Wednesday, 15 February 2017

London Council does Deal with Donald Trump’s preferred Developer for Housing Scheme

Protesters outside Wood Green Civic Centre where Haringey Council's Cabinet approved the development 

Haringey Council’s Cabinet committee in north London has confirmed that a £2 billion redevelopment housing scheme in the borough, will be carried out in partnership with the Australian building company Lend Lease. The company is the preferred construction management services company of the Trump Organisation, owned by US President Donald Trump. Lend Lease was given $200 million to redevelop The Old Post Office, in New York City, into what will be one of the newest additions to the rapidly growing Trump Hotel Collection.

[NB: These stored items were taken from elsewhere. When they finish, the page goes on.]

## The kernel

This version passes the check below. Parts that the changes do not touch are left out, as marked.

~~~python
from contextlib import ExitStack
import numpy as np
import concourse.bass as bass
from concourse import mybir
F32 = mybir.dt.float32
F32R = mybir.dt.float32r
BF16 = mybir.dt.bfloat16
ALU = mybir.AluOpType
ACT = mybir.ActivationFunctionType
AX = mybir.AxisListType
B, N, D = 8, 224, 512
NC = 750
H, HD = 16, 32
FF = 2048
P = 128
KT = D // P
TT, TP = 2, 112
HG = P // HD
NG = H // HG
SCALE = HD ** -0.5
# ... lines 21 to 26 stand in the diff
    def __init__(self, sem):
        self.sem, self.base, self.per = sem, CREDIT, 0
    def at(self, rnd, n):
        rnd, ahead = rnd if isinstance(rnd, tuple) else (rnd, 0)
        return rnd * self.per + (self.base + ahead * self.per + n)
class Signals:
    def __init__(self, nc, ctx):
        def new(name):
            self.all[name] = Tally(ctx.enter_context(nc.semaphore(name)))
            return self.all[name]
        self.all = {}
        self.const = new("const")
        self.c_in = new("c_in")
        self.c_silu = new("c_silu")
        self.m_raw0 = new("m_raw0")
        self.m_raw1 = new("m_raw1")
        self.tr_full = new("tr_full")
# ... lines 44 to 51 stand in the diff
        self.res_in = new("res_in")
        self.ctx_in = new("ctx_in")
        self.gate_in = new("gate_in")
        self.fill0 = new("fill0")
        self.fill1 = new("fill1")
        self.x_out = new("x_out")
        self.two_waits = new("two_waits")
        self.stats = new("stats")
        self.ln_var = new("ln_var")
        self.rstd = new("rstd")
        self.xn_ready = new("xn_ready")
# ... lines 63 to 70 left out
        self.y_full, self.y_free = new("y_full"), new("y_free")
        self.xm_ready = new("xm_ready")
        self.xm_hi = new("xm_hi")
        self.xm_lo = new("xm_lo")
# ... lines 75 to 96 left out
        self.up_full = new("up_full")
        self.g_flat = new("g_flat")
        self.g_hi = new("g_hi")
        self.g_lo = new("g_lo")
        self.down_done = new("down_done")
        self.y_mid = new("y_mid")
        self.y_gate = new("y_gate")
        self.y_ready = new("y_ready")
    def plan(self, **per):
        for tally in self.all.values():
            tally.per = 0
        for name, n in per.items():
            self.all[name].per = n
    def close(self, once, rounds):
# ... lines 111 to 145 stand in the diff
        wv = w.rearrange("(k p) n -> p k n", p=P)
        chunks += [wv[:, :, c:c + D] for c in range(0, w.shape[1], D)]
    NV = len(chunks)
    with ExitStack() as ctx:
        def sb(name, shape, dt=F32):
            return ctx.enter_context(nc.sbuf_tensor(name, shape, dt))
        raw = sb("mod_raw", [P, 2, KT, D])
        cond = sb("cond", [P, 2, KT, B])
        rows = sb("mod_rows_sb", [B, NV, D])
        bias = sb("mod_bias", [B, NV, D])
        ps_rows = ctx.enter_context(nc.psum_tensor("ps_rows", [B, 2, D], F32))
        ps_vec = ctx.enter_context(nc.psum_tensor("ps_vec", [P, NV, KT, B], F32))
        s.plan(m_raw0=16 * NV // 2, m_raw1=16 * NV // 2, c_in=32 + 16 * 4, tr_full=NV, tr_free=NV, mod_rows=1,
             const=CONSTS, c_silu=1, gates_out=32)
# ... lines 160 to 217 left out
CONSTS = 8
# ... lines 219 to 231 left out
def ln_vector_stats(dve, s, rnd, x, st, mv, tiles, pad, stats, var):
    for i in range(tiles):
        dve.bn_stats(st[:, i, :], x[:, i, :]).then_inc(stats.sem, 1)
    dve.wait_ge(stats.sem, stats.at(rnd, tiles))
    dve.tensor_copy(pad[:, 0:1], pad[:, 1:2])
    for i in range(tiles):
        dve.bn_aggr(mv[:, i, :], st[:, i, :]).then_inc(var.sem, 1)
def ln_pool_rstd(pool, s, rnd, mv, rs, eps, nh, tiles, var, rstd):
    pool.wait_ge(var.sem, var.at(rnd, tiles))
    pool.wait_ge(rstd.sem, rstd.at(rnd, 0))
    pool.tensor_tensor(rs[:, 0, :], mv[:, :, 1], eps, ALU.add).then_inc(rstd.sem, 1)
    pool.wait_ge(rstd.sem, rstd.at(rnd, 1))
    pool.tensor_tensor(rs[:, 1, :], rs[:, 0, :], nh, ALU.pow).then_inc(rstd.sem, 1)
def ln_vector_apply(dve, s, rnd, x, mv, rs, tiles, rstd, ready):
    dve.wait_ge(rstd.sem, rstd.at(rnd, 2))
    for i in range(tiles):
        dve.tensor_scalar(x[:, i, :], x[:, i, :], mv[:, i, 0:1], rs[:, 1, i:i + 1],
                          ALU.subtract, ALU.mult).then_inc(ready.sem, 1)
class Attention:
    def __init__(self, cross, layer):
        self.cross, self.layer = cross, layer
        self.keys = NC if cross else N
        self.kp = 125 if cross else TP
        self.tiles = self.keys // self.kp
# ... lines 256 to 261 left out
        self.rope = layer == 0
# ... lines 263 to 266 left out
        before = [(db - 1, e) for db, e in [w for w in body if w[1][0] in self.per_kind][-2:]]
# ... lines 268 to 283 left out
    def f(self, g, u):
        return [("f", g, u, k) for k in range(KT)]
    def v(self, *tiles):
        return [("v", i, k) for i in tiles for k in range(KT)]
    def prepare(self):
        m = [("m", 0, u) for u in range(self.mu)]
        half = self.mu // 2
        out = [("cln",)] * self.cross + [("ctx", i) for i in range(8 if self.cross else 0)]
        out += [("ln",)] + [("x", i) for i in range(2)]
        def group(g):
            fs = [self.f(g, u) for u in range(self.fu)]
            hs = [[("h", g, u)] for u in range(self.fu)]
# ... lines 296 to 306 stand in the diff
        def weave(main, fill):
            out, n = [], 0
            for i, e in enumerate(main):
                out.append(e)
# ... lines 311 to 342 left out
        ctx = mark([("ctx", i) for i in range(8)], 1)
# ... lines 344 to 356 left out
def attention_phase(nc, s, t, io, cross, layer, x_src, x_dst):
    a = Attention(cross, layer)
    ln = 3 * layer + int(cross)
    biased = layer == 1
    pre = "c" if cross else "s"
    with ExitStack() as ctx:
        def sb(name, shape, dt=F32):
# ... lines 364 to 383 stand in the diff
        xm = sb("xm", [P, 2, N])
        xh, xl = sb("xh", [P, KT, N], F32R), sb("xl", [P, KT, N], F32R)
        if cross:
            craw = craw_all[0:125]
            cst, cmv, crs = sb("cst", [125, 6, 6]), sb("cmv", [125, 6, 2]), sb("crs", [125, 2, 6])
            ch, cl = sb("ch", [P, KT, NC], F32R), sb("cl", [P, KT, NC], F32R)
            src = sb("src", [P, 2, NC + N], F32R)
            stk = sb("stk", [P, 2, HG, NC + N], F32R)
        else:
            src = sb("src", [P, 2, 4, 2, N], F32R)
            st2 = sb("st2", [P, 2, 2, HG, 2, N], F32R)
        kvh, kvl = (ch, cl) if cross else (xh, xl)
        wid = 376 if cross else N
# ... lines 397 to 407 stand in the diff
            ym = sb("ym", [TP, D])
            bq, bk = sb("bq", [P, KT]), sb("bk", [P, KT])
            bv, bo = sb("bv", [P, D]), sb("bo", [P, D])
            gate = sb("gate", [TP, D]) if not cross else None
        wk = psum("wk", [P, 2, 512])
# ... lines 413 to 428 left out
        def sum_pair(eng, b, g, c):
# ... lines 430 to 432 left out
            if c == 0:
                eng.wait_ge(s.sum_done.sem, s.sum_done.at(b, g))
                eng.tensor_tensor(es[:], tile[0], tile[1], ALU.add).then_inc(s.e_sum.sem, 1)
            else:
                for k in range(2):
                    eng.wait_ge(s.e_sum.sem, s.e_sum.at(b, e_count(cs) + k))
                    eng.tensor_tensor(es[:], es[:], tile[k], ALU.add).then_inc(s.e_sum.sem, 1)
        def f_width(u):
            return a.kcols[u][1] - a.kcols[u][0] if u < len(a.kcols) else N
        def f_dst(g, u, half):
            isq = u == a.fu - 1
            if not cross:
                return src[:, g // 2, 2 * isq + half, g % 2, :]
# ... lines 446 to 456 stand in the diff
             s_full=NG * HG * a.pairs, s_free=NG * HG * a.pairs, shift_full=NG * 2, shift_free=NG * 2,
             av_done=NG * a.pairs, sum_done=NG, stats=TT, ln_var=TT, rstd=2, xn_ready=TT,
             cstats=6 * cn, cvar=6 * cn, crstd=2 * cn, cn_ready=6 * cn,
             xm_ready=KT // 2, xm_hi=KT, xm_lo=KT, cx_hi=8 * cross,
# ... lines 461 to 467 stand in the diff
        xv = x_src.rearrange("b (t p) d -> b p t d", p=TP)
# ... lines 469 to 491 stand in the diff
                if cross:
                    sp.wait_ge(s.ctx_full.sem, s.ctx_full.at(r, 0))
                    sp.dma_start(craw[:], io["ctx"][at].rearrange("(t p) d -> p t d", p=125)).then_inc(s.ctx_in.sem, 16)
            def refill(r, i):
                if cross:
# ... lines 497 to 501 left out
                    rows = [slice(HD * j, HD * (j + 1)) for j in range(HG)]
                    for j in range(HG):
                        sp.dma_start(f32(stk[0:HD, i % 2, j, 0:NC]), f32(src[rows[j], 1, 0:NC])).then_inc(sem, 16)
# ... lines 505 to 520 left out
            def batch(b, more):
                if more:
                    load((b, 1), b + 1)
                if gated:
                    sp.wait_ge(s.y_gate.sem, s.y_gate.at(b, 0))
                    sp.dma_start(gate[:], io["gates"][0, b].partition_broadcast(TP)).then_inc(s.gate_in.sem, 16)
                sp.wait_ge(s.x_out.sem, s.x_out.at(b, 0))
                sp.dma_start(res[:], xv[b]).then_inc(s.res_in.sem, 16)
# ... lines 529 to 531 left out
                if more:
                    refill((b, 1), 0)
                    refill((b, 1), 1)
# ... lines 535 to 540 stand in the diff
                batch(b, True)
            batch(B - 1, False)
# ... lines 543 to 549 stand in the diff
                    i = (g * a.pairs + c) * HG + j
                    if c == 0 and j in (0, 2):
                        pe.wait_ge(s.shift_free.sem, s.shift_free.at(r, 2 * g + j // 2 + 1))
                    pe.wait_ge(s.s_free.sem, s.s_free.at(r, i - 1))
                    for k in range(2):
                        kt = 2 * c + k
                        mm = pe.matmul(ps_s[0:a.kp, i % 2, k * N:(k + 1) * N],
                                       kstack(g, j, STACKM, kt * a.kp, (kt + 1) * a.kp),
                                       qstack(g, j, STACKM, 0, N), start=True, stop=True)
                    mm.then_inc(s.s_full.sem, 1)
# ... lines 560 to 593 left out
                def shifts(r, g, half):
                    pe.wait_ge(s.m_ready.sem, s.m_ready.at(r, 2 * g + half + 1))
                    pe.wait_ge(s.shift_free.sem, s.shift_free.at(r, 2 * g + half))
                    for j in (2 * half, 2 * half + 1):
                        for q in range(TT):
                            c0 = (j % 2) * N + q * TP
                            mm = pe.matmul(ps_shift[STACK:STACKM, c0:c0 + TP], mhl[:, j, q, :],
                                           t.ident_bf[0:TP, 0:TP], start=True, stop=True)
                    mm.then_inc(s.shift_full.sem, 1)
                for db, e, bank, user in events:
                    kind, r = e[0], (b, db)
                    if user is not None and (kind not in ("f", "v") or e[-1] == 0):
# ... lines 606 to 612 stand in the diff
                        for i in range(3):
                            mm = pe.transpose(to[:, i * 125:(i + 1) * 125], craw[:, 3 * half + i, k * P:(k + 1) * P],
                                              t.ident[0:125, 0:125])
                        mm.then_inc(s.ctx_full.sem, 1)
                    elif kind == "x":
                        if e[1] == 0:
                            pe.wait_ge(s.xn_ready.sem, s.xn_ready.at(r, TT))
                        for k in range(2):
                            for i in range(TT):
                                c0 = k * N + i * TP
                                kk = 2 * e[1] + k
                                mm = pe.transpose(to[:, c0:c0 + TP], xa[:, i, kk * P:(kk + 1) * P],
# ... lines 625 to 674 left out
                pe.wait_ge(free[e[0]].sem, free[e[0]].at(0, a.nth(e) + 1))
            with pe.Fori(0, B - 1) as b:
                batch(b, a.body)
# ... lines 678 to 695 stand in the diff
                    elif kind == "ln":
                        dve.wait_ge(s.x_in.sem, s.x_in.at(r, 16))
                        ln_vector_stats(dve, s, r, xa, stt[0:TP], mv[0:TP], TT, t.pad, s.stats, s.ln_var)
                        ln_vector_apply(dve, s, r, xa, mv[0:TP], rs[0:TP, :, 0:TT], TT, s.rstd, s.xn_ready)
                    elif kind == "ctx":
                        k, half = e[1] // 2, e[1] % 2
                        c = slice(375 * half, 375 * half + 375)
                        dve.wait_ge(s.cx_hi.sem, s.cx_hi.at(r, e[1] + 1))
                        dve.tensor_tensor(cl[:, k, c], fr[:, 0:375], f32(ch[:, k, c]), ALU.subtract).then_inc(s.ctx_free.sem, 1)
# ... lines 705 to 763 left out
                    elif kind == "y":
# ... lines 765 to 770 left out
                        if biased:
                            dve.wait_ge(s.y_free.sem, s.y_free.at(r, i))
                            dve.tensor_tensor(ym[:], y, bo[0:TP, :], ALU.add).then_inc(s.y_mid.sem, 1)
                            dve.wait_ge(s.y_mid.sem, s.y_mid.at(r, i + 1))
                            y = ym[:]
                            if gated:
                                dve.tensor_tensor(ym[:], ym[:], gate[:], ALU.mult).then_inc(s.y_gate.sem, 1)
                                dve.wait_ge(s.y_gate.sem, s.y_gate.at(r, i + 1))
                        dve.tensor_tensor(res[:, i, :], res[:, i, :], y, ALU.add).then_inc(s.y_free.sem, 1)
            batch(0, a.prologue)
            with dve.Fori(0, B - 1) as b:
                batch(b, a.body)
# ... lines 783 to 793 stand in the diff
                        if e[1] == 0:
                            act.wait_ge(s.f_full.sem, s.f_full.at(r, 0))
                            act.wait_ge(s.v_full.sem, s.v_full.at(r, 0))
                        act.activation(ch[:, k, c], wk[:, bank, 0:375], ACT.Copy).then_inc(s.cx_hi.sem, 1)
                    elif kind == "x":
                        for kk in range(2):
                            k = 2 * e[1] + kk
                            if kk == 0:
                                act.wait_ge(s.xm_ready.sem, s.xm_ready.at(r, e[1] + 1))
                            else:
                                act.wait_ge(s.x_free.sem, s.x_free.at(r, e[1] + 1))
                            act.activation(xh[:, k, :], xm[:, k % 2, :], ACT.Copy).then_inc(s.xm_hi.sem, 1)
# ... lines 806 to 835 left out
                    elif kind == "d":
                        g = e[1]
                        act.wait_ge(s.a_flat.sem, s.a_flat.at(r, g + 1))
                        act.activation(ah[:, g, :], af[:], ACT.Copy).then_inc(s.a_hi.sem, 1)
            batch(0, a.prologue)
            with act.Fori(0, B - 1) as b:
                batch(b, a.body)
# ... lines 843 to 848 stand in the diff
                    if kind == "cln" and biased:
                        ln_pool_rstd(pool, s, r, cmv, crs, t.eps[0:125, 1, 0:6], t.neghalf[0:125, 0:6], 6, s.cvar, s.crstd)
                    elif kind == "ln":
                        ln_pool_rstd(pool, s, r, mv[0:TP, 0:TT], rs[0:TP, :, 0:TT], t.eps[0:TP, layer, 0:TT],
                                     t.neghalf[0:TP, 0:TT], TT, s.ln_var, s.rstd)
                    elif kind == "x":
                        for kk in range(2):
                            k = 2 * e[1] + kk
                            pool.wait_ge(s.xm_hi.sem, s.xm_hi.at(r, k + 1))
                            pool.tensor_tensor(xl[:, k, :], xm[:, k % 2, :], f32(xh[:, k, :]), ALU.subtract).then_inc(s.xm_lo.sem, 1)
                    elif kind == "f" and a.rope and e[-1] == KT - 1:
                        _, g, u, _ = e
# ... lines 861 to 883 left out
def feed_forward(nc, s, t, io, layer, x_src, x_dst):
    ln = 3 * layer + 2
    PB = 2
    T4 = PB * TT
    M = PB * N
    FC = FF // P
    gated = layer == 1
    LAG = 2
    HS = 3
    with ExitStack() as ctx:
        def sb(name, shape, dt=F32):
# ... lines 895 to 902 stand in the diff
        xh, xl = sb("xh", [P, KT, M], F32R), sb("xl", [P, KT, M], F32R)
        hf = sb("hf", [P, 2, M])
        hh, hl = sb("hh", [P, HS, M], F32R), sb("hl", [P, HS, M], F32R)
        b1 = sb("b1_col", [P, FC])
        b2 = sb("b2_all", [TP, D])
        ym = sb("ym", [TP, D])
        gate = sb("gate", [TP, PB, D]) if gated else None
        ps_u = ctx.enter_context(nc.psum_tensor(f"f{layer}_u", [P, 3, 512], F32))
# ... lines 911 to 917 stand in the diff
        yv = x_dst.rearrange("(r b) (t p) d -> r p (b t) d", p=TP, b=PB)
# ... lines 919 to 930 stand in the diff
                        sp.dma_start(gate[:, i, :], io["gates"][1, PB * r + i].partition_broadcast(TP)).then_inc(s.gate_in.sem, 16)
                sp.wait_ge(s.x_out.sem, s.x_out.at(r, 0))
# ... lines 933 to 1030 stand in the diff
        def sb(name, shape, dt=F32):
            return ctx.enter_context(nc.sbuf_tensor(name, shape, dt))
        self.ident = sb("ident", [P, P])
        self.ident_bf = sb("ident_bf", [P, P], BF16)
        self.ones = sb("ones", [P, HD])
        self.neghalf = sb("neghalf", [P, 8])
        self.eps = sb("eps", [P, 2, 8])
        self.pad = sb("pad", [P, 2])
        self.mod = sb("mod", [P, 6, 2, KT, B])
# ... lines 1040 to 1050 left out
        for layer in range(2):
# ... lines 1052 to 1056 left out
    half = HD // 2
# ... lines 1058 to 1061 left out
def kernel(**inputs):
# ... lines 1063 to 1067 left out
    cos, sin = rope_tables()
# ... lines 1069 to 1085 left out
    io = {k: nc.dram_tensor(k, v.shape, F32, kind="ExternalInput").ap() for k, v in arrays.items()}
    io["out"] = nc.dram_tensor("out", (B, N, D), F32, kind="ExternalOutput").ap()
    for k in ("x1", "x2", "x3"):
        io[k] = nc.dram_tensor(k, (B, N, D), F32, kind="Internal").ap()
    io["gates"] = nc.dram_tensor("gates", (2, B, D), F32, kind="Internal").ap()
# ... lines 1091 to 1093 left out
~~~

The deal with the Labour run council will be 50% owned by the council and 50% owned and 100% managed by the property developer, and there is no guaranteed right of return for tenants or owners. The joint venture is known as the Haringey Development Vehicle. A final decision by the council is expected in the summer.

All of these estates in Tottenham are at risk of demolition:

Love Lane, Northumberland Park, Broadwater Farm, Somerset Close, Lido Square, Moira Close, Brookside House, Turner Avenue, Park Grove, Tredegar Road, Tunnel Gardens, Leabank and Lemsford, Reynardson Court, Imperial Wharf, Sky City and Page High.

The construction company has a chequered history, to say the least. They have admitted to a huge fraud scheme in New York, in which it overbilled clients for more than a decade and has agreed to pay $56 million in fines and restitution to avoid criminal charges. The company also admitted that it evaded government rules to hire a specified percentage of firms owned by minorities and women.

On the Old Post Office hotel development, the US Labor Department are investigating claims that that Lend Lease paid less than the minimum wage to workers on the project. “It’s yet another example of Donald Trump’s relentless hypocrisy and gross mistreatment of workers,” said Josh Goldstein, a spokesman for the AFL-CIO union federation.

Another investigation by the Labor Department is looking into similar claims where a sub-contractor employed by the Trump organisation did not pay the minimum wage to workers on another hotel construction project in Washington DC. Many of the workers have admitted to being illegal immigrants, mainly from Mexico.  

On top of this an electrical contractor is suing Donald Trump's Organisation for $2 million, court documents show. The contractor, Freestate Electrical, alleges that Trump's company hasn't paid its bills for work it did on the hotel project last year.

In Australia, Lend Lease has been fined $200,000 in relation to the death of a rail worker and serious injuries suffered by four others near Maitland. The total amount of fines issued by the Industrial Court in relation to the incident is now $660,000 as well as prosecution and court costs in the thousands of dollars.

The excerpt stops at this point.